> **SOURCE MATERIAL**
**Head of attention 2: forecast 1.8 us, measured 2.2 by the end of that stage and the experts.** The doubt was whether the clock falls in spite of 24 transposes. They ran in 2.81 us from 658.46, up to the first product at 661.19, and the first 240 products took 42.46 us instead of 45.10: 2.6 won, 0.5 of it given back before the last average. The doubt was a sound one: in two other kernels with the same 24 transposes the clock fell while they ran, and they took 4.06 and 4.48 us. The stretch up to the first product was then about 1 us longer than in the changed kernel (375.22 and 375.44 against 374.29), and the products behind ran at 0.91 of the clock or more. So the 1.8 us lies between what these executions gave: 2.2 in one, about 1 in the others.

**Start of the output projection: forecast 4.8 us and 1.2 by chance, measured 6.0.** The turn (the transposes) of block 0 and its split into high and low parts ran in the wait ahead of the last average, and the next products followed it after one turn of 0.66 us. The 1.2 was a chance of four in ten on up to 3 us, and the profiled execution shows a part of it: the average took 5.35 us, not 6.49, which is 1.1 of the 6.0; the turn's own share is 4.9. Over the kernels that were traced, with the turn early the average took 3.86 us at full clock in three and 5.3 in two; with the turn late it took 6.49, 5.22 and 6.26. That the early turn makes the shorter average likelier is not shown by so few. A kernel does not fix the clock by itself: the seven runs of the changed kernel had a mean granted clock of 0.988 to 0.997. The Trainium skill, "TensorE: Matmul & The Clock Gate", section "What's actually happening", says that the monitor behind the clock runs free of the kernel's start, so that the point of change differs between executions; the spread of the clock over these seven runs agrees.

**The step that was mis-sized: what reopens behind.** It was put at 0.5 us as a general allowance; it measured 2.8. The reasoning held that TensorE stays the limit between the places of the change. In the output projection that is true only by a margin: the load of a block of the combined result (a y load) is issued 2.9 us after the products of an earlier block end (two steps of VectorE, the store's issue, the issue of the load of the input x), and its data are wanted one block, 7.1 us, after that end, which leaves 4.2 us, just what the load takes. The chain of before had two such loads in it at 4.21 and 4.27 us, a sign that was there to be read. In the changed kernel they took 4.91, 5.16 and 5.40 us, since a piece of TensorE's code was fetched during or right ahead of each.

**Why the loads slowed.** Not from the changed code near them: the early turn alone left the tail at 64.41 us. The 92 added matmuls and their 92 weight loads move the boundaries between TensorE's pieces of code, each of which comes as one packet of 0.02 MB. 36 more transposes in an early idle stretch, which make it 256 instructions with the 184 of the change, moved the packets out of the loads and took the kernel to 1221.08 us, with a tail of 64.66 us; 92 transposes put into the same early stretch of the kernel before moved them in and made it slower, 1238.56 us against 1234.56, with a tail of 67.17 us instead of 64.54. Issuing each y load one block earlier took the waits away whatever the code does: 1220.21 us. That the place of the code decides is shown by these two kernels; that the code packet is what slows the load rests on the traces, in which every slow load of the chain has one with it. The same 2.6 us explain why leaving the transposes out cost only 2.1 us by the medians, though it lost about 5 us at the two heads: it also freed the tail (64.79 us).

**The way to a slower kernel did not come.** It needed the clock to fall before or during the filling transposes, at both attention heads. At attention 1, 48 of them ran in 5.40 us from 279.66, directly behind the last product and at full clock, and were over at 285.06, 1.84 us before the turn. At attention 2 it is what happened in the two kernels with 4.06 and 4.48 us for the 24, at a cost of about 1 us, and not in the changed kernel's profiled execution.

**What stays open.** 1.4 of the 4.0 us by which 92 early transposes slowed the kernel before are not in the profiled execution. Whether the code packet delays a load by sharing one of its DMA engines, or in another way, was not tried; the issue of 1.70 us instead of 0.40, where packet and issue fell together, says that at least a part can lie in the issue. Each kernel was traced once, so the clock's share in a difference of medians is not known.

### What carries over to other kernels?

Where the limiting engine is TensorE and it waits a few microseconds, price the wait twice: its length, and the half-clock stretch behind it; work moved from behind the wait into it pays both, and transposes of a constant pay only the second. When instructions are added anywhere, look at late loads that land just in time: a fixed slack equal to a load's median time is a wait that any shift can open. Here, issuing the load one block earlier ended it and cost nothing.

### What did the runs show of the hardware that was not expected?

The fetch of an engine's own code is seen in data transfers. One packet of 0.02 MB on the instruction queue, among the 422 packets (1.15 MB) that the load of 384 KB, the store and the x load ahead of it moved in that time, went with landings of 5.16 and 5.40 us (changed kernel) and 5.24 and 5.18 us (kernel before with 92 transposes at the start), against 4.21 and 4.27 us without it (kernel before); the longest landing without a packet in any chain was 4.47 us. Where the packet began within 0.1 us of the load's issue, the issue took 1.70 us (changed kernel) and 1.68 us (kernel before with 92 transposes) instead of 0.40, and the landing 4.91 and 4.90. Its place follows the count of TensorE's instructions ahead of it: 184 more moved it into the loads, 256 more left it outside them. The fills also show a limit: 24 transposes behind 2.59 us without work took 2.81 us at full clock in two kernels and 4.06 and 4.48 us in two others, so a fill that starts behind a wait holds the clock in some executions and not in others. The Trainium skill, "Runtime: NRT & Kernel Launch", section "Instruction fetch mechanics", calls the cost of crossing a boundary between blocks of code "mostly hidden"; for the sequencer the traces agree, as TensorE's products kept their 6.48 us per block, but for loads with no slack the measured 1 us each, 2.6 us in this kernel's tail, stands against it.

> **EXERCISE REQUIREMENTS**
Nothing in the records should be altered when they are written out again.

> **YOUR RESPONSE**
**Head of attention 2: forecast 1.8 us, measured 2.2 by the end of that stage and the experts.** The doubt was whether the clock falls in spite of 24 transposes. They ran in 2.81 us from 658.46, up to the first product at 661.19, and the first 240 products took 42.46 us instead of 45.10: 2.6 won, 0.5 of it given back before the last average. The doubt was a sound one: in two other kernels with the same 24 transposes the clock fell while they ran, and they took 4.06 and 4.48 us. The stretch up to the first product was then about 1 us longer than in the changed kernel (375.22 and 375.44 against 374.29), and the products behind ran at 0.91 of the clock or more. So the 1.8 us lies between what these executions gave: 2.2 in one, about 1 in the others.

**Start of the output projection: forecast 4.8 us and 1.2 by chance, measured 6.0.** The turn (the transposes) of block 0 and its split into high and low parts ran in the wait ahead of the last average, and the next products followed it after one turn of 0.66 us. The 1.2 was a chance of four in ten on up to 3 us, and the profiled execution shows a part of it: the average took 5.35 us, not 6.49, which is 1.1 of the 6.0; the turn's own share is 4.9. Over the kernels that were traced, with the turn early the average took 3.86 us at full clock in three and 5.3 in two; with the turn late it took 6.49, 5.22 and 6.26. That the early turn makes the shorter average likelier is not shown by so few. A kernel does not fix the clock by itself: the seven runs of the changed kernel had a mean granted clock of 0.988 to 0.997. The Trainium skill, "TensorE: Matmul & The Clock Gate", section "What's actually happening", says that the monitor behind the clock runs free of the kernel's start, so that the point of change differs between executions; the spread of the clock over these seven runs agrees.

**The step that was mis-sized: what reopens behind.** It was put at 0.5 us as a general allowance; it measured 2.8. The reasoning held that TensorE stays the limit between the places of the change. In the output projection that is true only by a margin: the load of a block of the combined result (a y load) is issued 2.9 us after the products of an earlier block end (two steps of VectorE, the store's issue, the issue of the load of the input x), and its data are wanted one block, 7.1 us, after that end, which leaves 4.2 us, just what the load takes. The chain of before had two such loads in it at 4.21 and 4.27 us, a sign that was there to be read. In the changed kernel they took 4.91, 5.16 and 5.40 us, since a piece of TensorE's code was fetched during or right ahead of each.

**Why the loads slowed.** Not from the changed code near them: the early turn alone left the tail at 64.41 us. The 92 added matmuls and their 92 weight loads move the boundaries between TensorE's pieces of code, each of which comes as one packet of 0.02 MB. 36 more transposes in an early idle stretch, which make it 256 instructions with the 184 of the change, moved the packets out of the loads and took the kernel to 1221.08 us, with a tail of 64.66 us; 92 transposes put into the same early stretch of the kernel before moved them in and made it slower, 1238.56 us against 1234.56, with a tail of 67.17 us instead of 64.54. Issuing each y load one block earlier took the waits away whatever the code does: 1220.21 us. That the place of the code decides is shown by these two kernels; that the code packet is what slows the load rests on the traces, in which every slow load of the chain has one with it. The same 2.6 us explain why leaving the transposes out cost only 2.1 us by the medians, though it lost about 5 us at the two heads: it also freed the tail (64.79 us).

**The way to a slower kernel did not come.** It needed the clock to fall before or during the filling transposes, at both attention heads. At attention 1, 48 of them ran in 5.40 us from 279.66, directly behind the last product and at full clock, and were over at 285.06, 1.84 us before the turn. At attention 2 it is what happened in the two kernels with 4.06 and 4.48 us for the 24, at a cost of about 1 us, and not in the changed kernel's profiled execution.

**What stays open.** 1.4 of the 4.0 us by which 92 early transposes slowed the kernel before are not in the profiled execution. Whether the code packet delays a load by sharing one of its DMA engines, or in another way, was not tried; the issue of 1.70 us instead of 0.40, where packet and issue fell together, says that at least a part can lie in the issue. Each kernel was traced once, so the clock's share in a difference of medians is not known.

### What carries over to other kernels?

Where the limiting engine is TensorE and it waits a few microseconds, price the wait twice: its length, and the half-clock stretch behind it; work moved from behind the wait into it pays both, and transposes of a constant pay only the second. When instructions are added anywhere, look at late loads that land just in time: a fixed slack equal to a load's median time is a wait that any shift can open. Here, issuing the load one block earlier ended it and cost nothing.

### What did the runs show of the hardware that was not expected?

The fetch of an engine's own code is seen in data transfers. One packet of 0.02 MB on the instruction queue, among the 422 packets (1.15 MB) that the load of 384 KB, the store and the x load ahead of it moved in that time, went with landings of 5.16 and 5.40 us (changed kernel) and 5.24 and 5.18 us (kernel before with 92 transposes at the start), against 4.21 and 4.27 us without it (kernel before); the longest landing without a packet in any chain was 4.47 us. Where the packet began within 0.1 us of the load's issue, the issue took 1.70 us (changed kernel) and 1.68 us (kernel before with 92 transposes) instead of 0.40, and the landing 4.91 and 4.90. Its place follows the count of TensorE's instructions ahead of it: 184 more moved it into the loads, 256 more left it outside them. The fills also show a limit: 24 transposes behind 2.59 us without work took 2.81 us at full clock in two kernels and 4.06 and 4.48 us in two others, so a fill that starts behind a wait holds the clock in some executions and not in others. The Trainium skill, "Runtime: NRT & Kernel Launch", section "Instruction fetch mechanics", calls the cost of crossing a boundary between blocks of code "mostly hidden"; for the sequencer the traces agree, as TensorE's products kept their 6.48 us per block, but for loads with no slack the measured 1 us each, 2.6 us in this kernel's tail, stands against it.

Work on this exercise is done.